Malaria affects billions of people in 109 countries worldwide, almost half situated in Africa (WHO, 2010a, WHO, 2010b)(WHO, 2010a, WHO, 2010c). Malaria is responsible for 20% of deaths in children (WHO, 2010b). Anti-parasitic disease drug discovery only accounts for 1% of new drug development (Date et al., 2007). Mefloquine, a blood schizonticidal drug, is used as treatment and chemoprophylaxis of malaria (Basco, 2007, Rosenthal, 2004). Mefloquine in combination with artemisinins showed to be highly effective with good tolerability (Bouyou-Akotet et al., 2010, Congpuong et al., 2010). Adverse reactions include gastrointestinal and neurological disturbances (Rosenthal, 2004). Neurotoxicity has been demonstrated in vitro (Dow et al., 2003), in vivo (Dow et al., 2006) and numerous reports of neurological symptoms in humans exist (Arguin and Steele, 2010, Rendi-Wagner et al., 2002). Mefloquine has been successfully formulated in emulsions with satisfactory stability and high antimalarial activity (Mbela et al., 1998, Mbela et al., 1994). Stability is mainly evaluated to ensure the product will remain in a state of adequate quality throughout its shelf life and is most difficult to attain (Rhodes, 1979). Stability testing under different environmental factors provides evidence of the quality of the product needed for registration (ICH, 2006).

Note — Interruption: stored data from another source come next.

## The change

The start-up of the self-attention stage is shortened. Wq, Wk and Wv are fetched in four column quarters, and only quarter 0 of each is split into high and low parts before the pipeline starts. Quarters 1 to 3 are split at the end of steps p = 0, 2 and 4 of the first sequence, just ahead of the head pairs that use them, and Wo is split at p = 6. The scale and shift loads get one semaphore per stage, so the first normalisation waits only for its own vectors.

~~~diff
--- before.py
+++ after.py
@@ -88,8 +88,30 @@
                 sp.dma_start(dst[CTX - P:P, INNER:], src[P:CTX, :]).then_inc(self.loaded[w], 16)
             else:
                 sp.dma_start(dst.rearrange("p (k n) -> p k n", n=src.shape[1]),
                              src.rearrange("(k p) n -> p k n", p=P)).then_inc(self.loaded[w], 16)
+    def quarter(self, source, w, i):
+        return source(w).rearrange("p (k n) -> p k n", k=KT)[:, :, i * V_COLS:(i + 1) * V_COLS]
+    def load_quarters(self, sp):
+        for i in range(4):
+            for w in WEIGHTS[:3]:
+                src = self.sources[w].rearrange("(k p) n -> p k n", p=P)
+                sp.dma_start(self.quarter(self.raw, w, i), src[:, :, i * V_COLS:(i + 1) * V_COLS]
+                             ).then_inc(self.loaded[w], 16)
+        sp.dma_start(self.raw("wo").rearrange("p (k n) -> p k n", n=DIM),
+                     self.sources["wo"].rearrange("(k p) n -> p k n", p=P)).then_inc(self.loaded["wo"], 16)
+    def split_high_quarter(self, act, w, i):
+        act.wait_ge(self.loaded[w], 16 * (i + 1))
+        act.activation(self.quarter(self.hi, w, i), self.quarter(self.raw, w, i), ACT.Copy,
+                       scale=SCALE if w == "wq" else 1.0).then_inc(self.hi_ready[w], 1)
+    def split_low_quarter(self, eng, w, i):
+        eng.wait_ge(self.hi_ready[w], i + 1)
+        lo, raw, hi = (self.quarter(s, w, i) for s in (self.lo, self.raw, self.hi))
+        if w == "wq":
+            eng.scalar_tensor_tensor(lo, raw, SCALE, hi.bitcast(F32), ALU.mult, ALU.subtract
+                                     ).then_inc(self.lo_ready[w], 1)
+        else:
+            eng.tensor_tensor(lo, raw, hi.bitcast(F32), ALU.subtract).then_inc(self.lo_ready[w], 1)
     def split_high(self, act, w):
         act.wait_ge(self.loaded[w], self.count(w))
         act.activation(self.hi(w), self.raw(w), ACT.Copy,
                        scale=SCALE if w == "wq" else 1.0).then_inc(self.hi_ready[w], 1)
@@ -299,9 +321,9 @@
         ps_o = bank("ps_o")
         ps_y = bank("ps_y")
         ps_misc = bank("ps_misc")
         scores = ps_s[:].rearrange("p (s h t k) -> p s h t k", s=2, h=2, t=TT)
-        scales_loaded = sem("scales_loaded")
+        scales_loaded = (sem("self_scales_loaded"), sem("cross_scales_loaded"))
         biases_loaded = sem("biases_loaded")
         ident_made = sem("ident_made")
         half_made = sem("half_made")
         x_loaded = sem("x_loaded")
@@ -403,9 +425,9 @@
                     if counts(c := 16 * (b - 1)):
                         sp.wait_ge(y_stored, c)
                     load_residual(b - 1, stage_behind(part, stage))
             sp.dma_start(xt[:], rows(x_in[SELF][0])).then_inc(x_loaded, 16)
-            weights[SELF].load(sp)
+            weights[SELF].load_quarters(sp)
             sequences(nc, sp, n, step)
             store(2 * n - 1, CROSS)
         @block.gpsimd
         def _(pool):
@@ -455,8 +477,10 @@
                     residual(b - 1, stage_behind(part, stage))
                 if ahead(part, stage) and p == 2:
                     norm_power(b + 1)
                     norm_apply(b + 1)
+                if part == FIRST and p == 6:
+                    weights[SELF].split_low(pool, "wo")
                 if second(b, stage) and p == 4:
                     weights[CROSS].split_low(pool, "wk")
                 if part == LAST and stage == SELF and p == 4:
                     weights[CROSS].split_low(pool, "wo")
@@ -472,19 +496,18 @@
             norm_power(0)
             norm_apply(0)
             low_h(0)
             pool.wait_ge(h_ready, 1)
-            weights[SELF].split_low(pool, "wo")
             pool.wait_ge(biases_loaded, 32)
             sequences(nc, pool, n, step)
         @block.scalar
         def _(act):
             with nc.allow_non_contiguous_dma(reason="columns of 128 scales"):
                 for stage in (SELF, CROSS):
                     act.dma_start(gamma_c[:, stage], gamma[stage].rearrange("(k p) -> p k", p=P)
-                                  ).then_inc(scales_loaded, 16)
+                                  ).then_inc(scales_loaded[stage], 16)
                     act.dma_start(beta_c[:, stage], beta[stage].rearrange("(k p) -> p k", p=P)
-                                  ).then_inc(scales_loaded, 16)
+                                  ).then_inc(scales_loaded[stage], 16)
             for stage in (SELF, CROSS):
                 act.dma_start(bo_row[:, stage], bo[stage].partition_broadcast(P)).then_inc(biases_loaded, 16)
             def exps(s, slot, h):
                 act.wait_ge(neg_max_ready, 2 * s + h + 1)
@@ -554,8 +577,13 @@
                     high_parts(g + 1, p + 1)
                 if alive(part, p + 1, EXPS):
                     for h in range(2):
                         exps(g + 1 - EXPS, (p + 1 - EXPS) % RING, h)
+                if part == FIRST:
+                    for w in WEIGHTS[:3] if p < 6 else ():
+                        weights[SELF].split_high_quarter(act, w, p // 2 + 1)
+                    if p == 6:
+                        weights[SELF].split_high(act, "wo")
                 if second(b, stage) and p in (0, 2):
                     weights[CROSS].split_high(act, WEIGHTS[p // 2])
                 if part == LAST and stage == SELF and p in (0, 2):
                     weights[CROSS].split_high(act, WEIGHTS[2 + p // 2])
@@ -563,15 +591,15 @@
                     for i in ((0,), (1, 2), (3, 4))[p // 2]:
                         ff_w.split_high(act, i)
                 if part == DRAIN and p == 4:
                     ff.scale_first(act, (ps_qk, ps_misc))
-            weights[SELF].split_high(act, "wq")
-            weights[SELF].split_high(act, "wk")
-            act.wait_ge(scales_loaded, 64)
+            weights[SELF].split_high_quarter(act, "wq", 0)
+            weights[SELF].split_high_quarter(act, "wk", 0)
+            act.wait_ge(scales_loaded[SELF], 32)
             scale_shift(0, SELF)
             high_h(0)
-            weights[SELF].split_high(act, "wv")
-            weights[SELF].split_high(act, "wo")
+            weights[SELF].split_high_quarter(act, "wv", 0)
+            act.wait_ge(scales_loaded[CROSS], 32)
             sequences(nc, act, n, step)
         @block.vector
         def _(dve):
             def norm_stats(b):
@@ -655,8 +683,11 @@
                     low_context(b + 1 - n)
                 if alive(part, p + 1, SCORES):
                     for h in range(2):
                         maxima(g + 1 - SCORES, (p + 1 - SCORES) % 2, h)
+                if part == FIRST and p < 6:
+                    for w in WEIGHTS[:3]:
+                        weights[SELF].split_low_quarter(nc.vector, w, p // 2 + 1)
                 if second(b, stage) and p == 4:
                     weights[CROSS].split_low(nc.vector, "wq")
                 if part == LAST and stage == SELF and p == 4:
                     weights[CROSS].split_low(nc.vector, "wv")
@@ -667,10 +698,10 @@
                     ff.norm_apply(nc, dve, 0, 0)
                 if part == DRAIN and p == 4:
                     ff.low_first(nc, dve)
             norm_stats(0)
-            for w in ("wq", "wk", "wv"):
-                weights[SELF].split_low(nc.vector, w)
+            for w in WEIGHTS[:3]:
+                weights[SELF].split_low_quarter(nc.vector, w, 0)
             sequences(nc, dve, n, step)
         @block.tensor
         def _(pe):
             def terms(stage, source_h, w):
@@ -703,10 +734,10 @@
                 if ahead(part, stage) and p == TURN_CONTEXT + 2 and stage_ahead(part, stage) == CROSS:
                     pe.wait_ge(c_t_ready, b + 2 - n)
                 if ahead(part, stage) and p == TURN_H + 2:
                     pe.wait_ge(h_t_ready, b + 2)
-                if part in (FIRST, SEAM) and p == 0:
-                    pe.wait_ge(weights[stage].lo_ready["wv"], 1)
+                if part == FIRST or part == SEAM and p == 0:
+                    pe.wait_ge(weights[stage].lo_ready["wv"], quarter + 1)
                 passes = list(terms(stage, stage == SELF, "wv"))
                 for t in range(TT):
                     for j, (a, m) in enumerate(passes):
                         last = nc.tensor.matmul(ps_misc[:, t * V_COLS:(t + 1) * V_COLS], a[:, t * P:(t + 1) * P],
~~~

These lipid based colloidal drug delivery systems is similar in structure, size and drug loading ability. The present study is intended to evaluate the physical stability of mefloquine loaded Pheroid™ vesicles and liposomes under different storage condition for three months. Characteristics under investigation include the flow cytometric evaluation of size, entrapment efficacy by means of UV-spectrophotometry and pH.